Twenty-four people from a single family died yesterday when
a pick-up truck overturned in Marib province, Yemen.
Traffic accidents in Yemen (population 23m+) cost around 3,000 lives a year, according to official figures. This is probably not far off the death rate in the recent Houthi war – the main difference being that on the roads people are not actually trying to kill each other.
The figure for Saudi Arabia (pop 28m+) is even higher: 6,000 a year. More than a third of the kingdom's road accidents are said to be caused by people driving through red lights.
For comparison, Britain (pop 61m+) had just over 2,500 road deaths in 2008. This was the lowest figure on record and it continued a steady decline in casualties since the 1960s.

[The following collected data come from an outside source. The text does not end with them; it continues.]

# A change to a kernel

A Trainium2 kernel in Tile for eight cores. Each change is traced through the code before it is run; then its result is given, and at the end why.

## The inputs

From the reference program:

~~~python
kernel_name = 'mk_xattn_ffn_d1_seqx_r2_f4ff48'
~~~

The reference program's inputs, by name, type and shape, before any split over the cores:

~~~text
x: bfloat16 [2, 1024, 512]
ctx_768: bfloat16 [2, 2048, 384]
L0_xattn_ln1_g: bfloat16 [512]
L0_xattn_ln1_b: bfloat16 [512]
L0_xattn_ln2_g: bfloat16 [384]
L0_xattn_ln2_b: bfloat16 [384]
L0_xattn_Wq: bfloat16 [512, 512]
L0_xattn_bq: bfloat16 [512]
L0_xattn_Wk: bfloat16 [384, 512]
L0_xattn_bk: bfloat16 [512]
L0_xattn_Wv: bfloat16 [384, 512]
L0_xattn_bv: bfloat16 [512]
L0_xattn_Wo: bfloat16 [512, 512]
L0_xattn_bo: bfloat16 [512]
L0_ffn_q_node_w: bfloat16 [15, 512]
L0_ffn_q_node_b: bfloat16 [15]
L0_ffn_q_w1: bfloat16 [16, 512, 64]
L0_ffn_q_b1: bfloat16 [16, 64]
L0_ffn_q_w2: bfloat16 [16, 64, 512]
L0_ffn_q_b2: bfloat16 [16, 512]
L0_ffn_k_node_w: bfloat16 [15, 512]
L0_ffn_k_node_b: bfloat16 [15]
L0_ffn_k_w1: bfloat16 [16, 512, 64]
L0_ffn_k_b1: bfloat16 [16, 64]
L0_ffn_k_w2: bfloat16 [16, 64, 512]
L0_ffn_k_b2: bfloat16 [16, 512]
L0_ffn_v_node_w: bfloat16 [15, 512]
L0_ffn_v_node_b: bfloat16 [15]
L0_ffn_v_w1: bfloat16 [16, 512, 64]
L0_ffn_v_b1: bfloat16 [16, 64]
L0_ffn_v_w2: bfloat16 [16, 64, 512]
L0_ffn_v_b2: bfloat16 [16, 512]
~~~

Of course, there are a lot of factors to be taken into account when making such comparisons. Yemen's precipitous mountain roads are an obvious one, plus poverty – which results in badly maintained vehicles – and police who take bribes for allowing dangerous drivers and unroadworthy vehicles to continue on their way.
Also, governments in the Middle East rarely take an interest in public safety unless they are embarrassed into doing so (therecent crackdown on dangerous ships in the Red Sea being a possible exception).
Overlying all that, though, is a general sense of fatalism: that the lives of travellers are in the hands of God rather than humans.
Posted by Brian Whitaker, 23 April 2010.